She swallowed against the lump in her throat. Apparently it was obvious she'd been barely scraping by with enough food to move. She could also see where Caleb got his reluctant but innate kindness from.


I
could use a hot meal, and I can't reach shit in that kitchen. So, come inside and make me something.”

“Do you demand all strangers cook you a meal? That's really damn weird.”

“I told you. I know who you are.”

“Yeah? Somehow I don't believe it.”

“One of the Rogers girls. One that used to hang 'round my boy.”

The way he said “my boy” with a kind of fatherly ownership made her throat close up again. What would it be like to
belong
to someone? Not to be owned by them, terrified of them, desperate to escape them. Just belong.

She could not go inside.

“I have to go.”

“Guess I'll have to let Caleb know you stopped by then,” he said so casually she almost agreed with him.

“Guess I'll have to let him know you were halfway across the yard and fell in a rut. Going who knows where.”

They regarded each other in silence for a long, stretching minute before Mr. Shaw's eyes drifted beyond her. Where he'd been looking before. She imagined it was his destination, but she certainly hadn't seen anything special he could be heading for.

“Come inside, girl.” He didn't say “please” or “thank you,” but there was a gentleness to his tone that hadn't been there before, and against every survival instinct in her head telling her to turn and run, she followed that gentle note like a moth to a flame.

Chapter 5

Caleb pulled his truck into the gravel drive. Mel and Dan would show up in a few minutes, and he wanted to make sure he checked on Dad and did a quick run-through of the house before they got here.

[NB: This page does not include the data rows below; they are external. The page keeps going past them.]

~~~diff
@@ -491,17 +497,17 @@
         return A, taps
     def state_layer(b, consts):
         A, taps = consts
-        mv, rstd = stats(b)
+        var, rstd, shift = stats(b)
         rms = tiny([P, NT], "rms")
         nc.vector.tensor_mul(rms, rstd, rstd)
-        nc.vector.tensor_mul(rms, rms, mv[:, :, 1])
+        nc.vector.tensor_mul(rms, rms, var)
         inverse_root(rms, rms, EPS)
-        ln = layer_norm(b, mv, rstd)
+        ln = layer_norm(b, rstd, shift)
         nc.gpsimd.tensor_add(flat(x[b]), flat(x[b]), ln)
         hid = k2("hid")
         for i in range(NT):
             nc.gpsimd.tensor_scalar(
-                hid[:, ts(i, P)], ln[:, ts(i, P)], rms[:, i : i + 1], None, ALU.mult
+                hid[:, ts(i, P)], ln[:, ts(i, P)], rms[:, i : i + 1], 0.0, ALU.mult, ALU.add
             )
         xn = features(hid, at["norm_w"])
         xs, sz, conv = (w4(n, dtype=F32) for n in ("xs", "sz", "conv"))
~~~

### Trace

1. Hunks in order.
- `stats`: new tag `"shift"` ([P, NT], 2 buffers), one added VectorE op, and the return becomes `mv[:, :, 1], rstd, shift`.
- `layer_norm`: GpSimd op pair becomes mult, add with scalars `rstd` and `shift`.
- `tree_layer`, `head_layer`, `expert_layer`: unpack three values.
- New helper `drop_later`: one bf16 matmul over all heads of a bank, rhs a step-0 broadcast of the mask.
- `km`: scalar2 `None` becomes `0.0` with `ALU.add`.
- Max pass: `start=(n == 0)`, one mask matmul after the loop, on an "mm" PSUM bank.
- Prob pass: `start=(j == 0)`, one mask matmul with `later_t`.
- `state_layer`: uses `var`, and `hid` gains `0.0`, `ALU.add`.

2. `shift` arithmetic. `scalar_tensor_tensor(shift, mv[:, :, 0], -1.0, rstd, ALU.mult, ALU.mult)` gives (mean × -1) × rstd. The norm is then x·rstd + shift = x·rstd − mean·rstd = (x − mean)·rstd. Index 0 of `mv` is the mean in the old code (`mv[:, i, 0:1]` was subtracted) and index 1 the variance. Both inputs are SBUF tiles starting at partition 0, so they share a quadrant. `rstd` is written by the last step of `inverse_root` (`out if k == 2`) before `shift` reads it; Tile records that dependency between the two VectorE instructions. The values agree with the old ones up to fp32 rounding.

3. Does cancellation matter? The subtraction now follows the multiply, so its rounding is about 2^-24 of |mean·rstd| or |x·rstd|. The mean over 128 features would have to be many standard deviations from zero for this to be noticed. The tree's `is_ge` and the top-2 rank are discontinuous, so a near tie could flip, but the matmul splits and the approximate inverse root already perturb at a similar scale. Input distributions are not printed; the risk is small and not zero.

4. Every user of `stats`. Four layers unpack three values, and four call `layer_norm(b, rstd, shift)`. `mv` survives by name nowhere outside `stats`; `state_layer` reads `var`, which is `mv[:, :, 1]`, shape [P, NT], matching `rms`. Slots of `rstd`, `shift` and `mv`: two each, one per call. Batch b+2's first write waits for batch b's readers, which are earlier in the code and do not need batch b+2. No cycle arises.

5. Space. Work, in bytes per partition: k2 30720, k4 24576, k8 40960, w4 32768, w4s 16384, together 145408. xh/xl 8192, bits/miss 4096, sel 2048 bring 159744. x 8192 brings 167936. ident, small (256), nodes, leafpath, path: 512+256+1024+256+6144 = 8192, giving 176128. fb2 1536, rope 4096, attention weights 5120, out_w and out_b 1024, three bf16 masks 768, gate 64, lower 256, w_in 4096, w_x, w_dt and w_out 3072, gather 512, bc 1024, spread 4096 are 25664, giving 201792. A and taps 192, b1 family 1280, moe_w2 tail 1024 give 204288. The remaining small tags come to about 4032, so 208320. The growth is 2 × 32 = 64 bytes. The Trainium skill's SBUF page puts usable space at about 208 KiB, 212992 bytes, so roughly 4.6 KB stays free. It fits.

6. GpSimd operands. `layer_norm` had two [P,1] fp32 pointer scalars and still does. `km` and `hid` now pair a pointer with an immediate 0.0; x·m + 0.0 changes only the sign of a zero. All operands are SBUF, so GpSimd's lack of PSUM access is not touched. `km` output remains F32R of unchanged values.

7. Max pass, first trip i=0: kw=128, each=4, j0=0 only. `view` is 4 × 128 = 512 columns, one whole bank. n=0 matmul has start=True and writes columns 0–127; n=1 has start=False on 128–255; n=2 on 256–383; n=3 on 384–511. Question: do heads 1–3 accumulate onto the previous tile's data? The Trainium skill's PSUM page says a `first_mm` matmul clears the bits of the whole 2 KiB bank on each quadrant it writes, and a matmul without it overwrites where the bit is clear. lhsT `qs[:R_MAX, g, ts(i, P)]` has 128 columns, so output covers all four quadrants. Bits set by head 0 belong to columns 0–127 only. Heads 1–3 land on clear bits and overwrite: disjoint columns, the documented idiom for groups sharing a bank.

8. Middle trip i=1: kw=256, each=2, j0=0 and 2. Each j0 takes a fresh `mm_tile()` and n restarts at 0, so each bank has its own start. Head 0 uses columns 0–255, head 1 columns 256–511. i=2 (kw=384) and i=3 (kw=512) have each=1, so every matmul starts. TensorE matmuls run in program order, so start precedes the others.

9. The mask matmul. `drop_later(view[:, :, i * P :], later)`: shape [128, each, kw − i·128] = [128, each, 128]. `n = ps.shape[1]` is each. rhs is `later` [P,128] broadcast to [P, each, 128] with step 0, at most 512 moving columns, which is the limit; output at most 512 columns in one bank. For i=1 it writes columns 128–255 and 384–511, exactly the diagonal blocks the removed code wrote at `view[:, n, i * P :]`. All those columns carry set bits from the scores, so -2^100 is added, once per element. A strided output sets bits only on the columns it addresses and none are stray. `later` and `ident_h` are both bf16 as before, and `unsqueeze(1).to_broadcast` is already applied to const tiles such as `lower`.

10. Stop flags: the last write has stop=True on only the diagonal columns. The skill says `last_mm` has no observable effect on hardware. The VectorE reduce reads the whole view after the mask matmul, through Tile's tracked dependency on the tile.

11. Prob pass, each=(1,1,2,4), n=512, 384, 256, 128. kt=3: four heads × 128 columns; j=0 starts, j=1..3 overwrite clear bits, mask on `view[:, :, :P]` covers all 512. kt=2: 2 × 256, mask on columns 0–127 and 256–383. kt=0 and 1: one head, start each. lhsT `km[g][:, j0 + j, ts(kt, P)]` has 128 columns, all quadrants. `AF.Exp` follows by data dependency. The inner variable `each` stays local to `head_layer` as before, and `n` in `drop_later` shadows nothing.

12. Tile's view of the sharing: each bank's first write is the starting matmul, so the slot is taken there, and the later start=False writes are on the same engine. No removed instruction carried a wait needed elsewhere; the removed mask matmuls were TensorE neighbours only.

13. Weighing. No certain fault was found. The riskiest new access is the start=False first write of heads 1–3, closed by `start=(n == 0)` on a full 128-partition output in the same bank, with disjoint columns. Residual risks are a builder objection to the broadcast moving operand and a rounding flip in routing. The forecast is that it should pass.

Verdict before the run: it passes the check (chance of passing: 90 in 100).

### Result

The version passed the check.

Of course Mel and Dan would decide on an impromptu drop by on a Friday, meaning Summer spent the entire day in town, stocking shelves at Felicity's and then doing some music thing at the Pioneer Spirit in the evenings.

Meaning the house looked like…well, like it hadn't been cleaned since yesterday afternoon. Which could be a lot worse than it was, but he didn't want Mel clucking over anything. He didn't want to put that frown of worry on her face she usually left the house with.

Having to convince her to give him a few months more of running things had done that already today.

Luckily Mel had said it'd be a quick visit. Holy matrimony and all that bullshit had really gotten a bug up Mel's ass about getting through to Dad.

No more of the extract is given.